Léon Tolstoï

La Guerre et la Paix

Russie   1869

Genre de texte
Roman

Contexte
Ce rêve se trouve au livre IV, Épilogue, 1re partie. Il clôt le récit principal et peut être considéré comme le point d’orgue du récit, car la seconde partie de l’épilogue ne contient que des considérations de philosophie de l’histoire.

Le jeune prince Nicolas est maintenant âgé de 13 ans. Il est le fils du prince André, mort alors qu’il n’avait que six ans et était déjà orphelin de sa mère, morte en couches. Élevé par sa tante Maria, il éprouve une admiration sans borne pour son oncle Pierre, mari de Natacha. En revanche, il n’aime guère son oncle, le comte Nicolas Illitch Rostov, frère de Natacha et mari de Maria.

Notes
Araktcheiev : ministre de la guerre, homme redouté, que l'oncle Pierre juge sévèrement.

Texte témoin
Traduction française d'Elisabeth Guertik, Lausanne, Éditions Rencontre, 1971, vol. 4, p. 382-383.




Rêve du prince Nicolas

Il revoit son père

Un cauchemar l’avait réveillé. Il avait vu en rêve son oncle Pierre et lui coiffés de casques comme il y en avait dans son édition de Plutarque. Ils marchaient à la tête d’une immense armée. Cette armée se composait de lignes blanches obliques qui emplissaient l’air à la manière de ces toiles d’araignées qui voltigent en automne et que Dessales appelait les fils de la Vierge. Devant eux était la gloire, faite des mêmes fils mais un peu plus épais. Tous deux, oncle Pierre et lui, ils s’élançaient légers et joyeux de plus en plus près du but. Soudain les fils qui les entraînaient commencèrent à se détendre, à s’emmêler; cela devint pénible. Et l’oncle Nicolas Ilitch s’arrêta devant eux dans une pose menaçante et sévère.

- C’est vous qui avez fait cela ? dit-il en montrant la cire à cacheter et les plumes cassées. Je vous aimais, mais Araktcheiev me l’a ordonné, et je tuerai le premier qui fera un pas en avant. Le jeune Nicolas se tourna vers Pierre; mais Pierre n’était plus là. Pierre était son père, le prince André, et son père n’avait ni contours ni forme, mais il était, et en le voyant le jeune Nicolas se sentit défaillir d’amour; il se sentit sans force, sans ossature et fluide. Son père le caressait et le plaignait. Mais l’oncle Nicolas Ilitch avançait de plus en plus sur eux. La terreur étreignit le jeune Nicolas et il se réveilla.

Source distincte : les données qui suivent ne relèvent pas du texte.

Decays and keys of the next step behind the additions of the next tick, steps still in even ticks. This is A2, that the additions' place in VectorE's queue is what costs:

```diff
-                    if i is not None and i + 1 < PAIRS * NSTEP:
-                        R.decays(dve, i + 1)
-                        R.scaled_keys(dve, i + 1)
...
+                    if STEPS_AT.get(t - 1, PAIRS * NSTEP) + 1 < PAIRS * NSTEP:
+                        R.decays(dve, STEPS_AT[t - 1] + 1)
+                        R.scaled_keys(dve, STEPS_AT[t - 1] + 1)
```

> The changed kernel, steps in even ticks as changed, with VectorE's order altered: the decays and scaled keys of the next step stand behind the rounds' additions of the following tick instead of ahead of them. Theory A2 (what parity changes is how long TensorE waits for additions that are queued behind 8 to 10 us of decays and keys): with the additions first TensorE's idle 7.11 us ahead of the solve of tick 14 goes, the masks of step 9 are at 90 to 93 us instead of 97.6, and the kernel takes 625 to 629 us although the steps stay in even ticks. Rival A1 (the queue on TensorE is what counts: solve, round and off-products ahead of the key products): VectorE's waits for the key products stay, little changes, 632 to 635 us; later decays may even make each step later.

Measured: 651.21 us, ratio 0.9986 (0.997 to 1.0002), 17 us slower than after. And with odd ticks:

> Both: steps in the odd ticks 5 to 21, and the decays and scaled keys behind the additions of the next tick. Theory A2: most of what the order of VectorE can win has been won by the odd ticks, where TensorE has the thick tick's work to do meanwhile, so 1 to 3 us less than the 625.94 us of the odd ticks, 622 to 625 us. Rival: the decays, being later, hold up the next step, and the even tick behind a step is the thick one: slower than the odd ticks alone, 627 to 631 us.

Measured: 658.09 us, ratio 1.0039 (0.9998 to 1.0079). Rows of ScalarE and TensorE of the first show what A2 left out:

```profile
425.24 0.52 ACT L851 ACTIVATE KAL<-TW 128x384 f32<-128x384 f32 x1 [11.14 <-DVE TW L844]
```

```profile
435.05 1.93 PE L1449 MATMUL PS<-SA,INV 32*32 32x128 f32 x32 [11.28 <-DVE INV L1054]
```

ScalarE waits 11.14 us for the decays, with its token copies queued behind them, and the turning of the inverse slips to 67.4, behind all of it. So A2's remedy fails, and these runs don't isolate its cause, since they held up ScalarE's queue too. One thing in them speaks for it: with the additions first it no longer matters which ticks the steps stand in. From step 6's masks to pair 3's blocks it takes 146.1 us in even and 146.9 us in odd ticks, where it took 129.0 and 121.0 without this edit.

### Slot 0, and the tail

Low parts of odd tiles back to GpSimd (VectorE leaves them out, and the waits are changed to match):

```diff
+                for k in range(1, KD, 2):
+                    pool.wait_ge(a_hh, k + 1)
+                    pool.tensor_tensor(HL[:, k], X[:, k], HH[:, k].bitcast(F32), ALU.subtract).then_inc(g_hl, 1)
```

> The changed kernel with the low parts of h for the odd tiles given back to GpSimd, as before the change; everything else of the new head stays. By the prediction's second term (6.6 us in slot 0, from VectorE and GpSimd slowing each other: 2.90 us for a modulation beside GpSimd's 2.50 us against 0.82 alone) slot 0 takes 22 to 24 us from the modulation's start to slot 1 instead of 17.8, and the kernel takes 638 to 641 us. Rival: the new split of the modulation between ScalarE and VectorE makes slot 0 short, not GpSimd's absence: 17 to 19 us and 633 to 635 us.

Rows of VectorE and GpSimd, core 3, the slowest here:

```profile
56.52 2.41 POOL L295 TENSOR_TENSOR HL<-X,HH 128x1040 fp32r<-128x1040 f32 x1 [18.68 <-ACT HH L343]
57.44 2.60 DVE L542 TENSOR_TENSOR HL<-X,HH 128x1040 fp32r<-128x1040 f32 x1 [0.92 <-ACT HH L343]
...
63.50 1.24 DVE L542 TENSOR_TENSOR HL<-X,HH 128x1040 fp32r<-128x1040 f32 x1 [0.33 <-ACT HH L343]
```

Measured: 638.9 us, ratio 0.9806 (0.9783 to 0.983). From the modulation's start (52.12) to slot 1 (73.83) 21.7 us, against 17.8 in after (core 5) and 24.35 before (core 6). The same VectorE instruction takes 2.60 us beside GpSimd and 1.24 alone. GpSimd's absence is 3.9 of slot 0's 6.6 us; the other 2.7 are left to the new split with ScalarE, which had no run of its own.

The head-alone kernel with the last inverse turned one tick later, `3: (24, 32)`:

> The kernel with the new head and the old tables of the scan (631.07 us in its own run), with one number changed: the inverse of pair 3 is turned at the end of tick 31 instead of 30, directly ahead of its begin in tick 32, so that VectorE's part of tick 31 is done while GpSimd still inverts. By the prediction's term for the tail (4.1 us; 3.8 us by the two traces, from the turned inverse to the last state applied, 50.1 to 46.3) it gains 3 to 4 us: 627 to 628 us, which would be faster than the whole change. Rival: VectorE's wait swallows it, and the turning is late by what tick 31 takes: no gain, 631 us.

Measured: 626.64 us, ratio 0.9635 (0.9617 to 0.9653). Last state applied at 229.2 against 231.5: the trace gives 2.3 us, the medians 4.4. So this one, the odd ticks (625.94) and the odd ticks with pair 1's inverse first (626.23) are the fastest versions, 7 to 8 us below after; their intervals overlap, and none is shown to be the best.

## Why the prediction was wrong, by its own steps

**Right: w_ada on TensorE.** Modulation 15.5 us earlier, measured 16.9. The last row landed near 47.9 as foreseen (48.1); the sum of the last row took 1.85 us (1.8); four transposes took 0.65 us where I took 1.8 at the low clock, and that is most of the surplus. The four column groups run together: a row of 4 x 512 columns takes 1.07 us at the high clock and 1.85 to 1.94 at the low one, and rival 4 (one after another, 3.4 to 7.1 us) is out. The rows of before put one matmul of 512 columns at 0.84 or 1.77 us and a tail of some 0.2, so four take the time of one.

« Mon père, pensait-il. Mon père (malgré la présence dans la maison de deux portraits ressemblants, le jeune Nicolas ne se représentait jamais le prince André sous une forme humaine), mon père était avec moi et me caressait. Il m’approuvait, il approuvait oncle Pierre. Quoi qu’il dise, je le ferai. Mucius Scaevola s’est brûlé la main. Mais pourquoi n’y aurait-il pas la même chose dans ma vie? Je sais, ils veulent que j’étudie. Et j’étudierai. Mais un jour j’aurai fini; et alors je le ferai. Je ne demande qu’une chose à Dieu; qu’il m’arrive ce qui est arrivé aux hommes de Plutarque, et je ferai comme eux. Je ferai mieux. Tout le monde le saura, tout le monde m’aimera, tout le monde m’admirera. » Et soudain Nicolas sentit les sanglots lui contracter la poitrine et il pleura.